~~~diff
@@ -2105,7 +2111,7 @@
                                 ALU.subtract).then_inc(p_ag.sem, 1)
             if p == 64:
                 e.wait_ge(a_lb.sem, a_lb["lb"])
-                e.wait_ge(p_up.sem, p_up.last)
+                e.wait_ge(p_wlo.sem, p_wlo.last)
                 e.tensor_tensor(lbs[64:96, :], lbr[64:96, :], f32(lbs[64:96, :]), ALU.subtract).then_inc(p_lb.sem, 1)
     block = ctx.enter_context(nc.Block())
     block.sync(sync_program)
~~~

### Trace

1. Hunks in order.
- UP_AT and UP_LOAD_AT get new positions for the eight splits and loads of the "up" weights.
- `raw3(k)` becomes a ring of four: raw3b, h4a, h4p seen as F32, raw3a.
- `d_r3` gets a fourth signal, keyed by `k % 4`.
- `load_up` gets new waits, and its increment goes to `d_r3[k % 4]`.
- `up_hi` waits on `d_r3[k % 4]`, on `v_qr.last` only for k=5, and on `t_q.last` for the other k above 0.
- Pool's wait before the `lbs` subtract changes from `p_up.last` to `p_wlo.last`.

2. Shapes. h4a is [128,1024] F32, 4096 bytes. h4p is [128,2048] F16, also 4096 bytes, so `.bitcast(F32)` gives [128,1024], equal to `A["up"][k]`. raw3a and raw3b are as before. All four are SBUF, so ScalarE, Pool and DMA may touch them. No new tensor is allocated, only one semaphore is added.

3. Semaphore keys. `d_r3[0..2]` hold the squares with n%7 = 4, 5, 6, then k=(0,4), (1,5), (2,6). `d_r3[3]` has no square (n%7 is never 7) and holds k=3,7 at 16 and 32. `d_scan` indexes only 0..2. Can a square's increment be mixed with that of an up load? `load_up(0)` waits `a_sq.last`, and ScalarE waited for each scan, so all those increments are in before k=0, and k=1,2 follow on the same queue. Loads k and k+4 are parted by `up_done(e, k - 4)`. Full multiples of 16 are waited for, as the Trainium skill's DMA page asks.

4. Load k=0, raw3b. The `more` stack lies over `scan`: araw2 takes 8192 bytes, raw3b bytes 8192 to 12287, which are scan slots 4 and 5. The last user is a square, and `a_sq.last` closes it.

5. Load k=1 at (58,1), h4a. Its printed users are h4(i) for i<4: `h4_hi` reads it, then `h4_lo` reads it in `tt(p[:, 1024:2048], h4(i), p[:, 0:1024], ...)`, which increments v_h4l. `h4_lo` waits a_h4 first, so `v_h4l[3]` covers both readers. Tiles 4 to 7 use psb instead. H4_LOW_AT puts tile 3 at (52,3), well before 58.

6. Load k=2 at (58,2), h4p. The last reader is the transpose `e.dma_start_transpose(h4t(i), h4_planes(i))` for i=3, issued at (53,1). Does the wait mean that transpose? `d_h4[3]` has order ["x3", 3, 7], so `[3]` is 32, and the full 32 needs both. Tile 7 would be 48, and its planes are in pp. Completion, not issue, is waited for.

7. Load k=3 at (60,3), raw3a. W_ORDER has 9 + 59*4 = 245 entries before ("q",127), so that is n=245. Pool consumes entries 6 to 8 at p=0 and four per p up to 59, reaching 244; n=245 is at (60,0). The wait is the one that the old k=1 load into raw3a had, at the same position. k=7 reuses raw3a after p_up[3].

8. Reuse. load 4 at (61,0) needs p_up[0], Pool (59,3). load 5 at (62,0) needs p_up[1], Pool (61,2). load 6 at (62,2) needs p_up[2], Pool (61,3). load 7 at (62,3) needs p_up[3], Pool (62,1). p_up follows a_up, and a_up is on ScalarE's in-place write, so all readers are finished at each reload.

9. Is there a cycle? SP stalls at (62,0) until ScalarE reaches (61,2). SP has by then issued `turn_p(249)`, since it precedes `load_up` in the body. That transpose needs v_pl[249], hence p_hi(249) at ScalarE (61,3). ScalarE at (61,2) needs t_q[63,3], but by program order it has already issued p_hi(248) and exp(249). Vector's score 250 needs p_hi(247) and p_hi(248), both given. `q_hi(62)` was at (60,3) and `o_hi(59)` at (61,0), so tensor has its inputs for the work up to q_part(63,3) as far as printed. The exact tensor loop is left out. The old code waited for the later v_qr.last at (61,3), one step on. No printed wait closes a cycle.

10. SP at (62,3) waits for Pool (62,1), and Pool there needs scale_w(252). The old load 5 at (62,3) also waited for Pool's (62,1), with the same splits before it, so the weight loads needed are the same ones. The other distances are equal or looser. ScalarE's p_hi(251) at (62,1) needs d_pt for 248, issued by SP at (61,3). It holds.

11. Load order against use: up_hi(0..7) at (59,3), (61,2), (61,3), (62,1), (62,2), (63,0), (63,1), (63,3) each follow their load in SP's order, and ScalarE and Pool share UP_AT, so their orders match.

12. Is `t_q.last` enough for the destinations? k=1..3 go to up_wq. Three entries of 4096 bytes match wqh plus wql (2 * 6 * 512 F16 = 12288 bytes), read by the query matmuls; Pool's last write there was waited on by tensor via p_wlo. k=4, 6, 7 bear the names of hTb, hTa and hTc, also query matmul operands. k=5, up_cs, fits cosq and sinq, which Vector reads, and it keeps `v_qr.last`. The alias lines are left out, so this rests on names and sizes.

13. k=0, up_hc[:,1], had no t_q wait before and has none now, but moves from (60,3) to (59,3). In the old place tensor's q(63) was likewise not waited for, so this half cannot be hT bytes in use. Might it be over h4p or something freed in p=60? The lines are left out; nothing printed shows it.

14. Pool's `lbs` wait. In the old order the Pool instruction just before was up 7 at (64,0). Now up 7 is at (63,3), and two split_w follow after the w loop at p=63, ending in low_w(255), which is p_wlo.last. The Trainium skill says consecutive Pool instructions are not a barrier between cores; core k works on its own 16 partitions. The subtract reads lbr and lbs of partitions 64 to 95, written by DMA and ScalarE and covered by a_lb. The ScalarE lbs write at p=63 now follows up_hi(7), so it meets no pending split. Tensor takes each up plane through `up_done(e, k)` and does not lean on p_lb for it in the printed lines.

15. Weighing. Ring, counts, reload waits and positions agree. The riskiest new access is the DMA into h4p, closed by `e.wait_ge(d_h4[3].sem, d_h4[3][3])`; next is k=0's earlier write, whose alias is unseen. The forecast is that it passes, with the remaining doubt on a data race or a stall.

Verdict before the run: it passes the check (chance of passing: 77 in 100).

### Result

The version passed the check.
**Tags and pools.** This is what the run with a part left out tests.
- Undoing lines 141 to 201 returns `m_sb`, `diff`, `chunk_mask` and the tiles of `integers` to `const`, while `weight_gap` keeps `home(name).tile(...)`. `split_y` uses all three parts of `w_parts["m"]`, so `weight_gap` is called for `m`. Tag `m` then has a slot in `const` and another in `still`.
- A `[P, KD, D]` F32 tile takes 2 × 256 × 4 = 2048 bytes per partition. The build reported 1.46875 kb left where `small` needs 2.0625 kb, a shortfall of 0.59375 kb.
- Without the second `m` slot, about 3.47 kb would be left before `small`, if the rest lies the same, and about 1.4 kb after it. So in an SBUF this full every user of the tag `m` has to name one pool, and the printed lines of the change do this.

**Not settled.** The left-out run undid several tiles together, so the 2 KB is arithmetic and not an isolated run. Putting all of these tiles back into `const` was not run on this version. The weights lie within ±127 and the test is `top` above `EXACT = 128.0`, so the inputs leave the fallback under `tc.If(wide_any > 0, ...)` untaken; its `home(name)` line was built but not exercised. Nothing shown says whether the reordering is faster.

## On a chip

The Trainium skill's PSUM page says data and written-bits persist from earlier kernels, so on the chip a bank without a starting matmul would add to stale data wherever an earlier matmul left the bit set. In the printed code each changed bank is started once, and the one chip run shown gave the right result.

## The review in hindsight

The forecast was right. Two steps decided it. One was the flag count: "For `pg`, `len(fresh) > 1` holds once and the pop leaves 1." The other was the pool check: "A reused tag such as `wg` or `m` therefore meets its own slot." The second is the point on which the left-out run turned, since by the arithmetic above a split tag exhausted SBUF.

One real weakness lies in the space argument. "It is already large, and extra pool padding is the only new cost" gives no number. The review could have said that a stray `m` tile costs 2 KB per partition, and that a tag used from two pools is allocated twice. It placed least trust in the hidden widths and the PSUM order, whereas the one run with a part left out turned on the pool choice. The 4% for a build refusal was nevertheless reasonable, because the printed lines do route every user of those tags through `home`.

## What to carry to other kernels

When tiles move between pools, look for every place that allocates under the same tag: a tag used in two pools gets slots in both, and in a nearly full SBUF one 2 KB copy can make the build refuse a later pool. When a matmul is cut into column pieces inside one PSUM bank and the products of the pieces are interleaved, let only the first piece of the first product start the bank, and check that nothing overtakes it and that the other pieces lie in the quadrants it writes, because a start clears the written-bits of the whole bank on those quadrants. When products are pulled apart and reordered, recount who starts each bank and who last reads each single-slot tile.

★ ★ ★

Task item: Taking the entries above, restate exactly those lines that fall between the line with "6. Load k=2" and the line with "8. Reuse. load", keeping both of those lines too.

Response for this exercise:
6. Load k=2 at (58,2), h4p. The last reader is the transpose `e.dma_start_transpose(h4t(i), h4_planes(i))` for i=3, issued at (53,1). Does the wait mean that transpose? `d_h4[3]` has order ["x3", 3, 7], so `[3]` is 32, and the full 32 needs both. Tile 7 would be 48, and its planes are in pp. Completion, not issue, is waited for.

7. Load k=3 at (60,3), raw3a. W_ORDER has 9 + 59*4 = 245 entries before ("q",127), so that is n=245. Pool consumes entries 6 to 8 at p=0 and four per p up to 59, reaching 244; n=245 is at (60,0). The wait is the one that the old k=1 load into raw3a had, at the same position. k=7 reuses raw3a after p_up[3].

8. Reuse. load 4 at (61,0) needs p_up[0], Pool (59,3). load 5 at (62,0) needs p_up[1], Pool (61,2). load 6 at (62,2) needs p_up[2], Pool (61,3). load 7 at (62,3) needs p_up[3], Pool (62,1). p_up follows a_up, and a_up is on ScalarE's in-place write, so all readers are finished at each reload.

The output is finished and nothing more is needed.